19. Семинар Стругацкого
α
Печатать меня никто не собирался, но совет я в редакции «Невы» получил.
– А попробуйте, Миша, пойти в семинар Бориса Стругацкого. При Союзе писателей существует такой семинар молодых фантастов, и вот он его руководитель.
Я постарался придать лицу сдержанное выражение. Фантастов?
– Нет, никто вас, разумеется, не собирается ничему учить. Там просто молодые ребята молодые писатели вроде вас собираются, обсуждают свои вещи. Нет, вы не фантаст, разумеется Если я и спросил чего, так только взглядом и помимо воли.
– Понимаете, они регулярно издают свои коллективные сборники, потом какие-то сборники фантастики в Москве их печатают, и под эту марку можно пару рассказов в год публиковать.
Это был очень серьезный аргумент. Пара рассказов в год. Свои сборники.
β
Борису Стругацкому было сорок четыре года, он был живой (внеофициозный) классик и патриарх.
Дубовые двери, мраморные лестницы, ковровые дорожки, хрустальные люстры, за сборчатой кисеей – огромные окна в старинных латунных переплетах. Вот так жили официально утвержденные писатели в СССР. Было что оборонять.
– Стругацкого вы узнаете сразу, он самый большой. Волосы вперед и в очках.
Я узнал. Отбор производился им лично. Я подал «Все уладится». И был благосклонно зачислен. Ёлы-палы. Стругацкий!
γ
Семинар собирался раз в две недели в Белой гостиной.
Всего в нем было человек около двадцати, на заседаниях обычно набиралось тринадцать-пятнадцать.
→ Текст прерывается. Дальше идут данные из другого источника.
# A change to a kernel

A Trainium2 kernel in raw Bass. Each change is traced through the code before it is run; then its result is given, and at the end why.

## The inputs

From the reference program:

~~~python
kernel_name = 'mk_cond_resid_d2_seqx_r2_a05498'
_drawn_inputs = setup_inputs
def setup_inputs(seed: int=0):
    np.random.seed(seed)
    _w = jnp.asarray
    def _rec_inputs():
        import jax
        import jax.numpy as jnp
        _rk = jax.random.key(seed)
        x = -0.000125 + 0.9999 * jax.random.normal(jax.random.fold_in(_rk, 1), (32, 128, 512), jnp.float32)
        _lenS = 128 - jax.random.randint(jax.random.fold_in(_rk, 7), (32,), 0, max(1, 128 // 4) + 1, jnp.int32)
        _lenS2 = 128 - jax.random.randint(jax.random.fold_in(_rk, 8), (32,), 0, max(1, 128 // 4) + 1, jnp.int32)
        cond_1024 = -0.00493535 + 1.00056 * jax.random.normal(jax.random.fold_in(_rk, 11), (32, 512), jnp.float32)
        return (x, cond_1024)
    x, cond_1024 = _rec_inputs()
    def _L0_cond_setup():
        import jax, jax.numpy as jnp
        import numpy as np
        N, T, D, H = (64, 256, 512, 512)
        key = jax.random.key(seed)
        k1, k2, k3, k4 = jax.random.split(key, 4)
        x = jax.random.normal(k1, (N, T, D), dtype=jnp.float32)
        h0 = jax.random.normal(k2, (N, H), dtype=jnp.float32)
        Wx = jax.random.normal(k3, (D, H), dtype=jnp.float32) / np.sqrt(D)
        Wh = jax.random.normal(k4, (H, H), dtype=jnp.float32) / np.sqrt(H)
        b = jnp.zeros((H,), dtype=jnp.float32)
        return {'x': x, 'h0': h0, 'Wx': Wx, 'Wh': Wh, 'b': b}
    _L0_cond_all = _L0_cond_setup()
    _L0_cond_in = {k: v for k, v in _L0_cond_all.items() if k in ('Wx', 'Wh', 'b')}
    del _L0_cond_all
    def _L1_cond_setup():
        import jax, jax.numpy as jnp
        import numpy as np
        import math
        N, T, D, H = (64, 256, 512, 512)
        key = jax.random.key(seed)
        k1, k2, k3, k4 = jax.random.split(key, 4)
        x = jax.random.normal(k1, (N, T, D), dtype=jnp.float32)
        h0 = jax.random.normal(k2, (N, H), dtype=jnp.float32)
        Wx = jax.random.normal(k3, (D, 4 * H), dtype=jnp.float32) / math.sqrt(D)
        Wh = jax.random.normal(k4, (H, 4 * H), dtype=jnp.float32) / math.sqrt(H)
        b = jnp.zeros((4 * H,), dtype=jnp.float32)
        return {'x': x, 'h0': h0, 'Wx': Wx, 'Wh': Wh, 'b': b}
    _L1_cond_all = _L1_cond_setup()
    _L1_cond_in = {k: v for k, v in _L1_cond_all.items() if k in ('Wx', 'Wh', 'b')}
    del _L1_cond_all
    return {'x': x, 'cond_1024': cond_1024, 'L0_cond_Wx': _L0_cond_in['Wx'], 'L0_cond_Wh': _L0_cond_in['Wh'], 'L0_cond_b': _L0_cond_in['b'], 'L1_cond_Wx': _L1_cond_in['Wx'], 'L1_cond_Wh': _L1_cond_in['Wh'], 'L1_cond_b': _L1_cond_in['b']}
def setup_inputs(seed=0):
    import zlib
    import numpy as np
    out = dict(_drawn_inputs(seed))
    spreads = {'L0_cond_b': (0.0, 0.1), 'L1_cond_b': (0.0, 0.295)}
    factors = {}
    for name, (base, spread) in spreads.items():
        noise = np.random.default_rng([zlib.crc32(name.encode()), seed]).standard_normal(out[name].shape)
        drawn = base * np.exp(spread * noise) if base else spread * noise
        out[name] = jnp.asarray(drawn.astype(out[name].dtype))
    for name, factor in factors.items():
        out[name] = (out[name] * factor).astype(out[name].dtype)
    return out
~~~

Самому молодому, аспиранту-китаисту Славе Рыбакову, было двадцать пять. Пара самых немолодых были Стругацкому ровесники. Условно-молодой был семинар. Инженеры, научные сотрудники и учителя.
Приходили в семь после работы, рассаживались вокруг огромного круглого стола и в начале рядов этого маленького зала. Стругацкий во главе, староста Фил Суркис рядом, обсуждаемый – поближе. Курение не возбранялось!
Занятие состояло из чтения очередного рассказа и обсуждения. Читал автор либо Стругацкий сам. Обсуждали по очереди. Босс вставлял реплики и подводил итог с литературными и философскими обобщениями. Потом шли вниз пить кофе в буфете-ресторане. Все.
Но обстановка была живая. Авторитет Стругацкого выше всех планок. Неформальное общение единомышленников, воздух. О господи, какая фигня это все. Здесь не было запаха школы чемпионов. Здесь не готовили себя, закусив удила, в профессионалы. Здесь не спрашивали по жесткому счету с себя и других. Любители с налаженной без литературы жизнью. Они могли писать и могли не писать. Разумеется, учиться было нечему.
– Разумеется, писать никто никого научить не может, – говорил Стругацкий. – Но можно предостеречь начинающего от каких-то общих типовых ошибок. И можно создать людям возможность общаться с подобными себе. Непечатающемуся литератору вдвойне нужен воздух общения, без обратной связи писатель гибнет.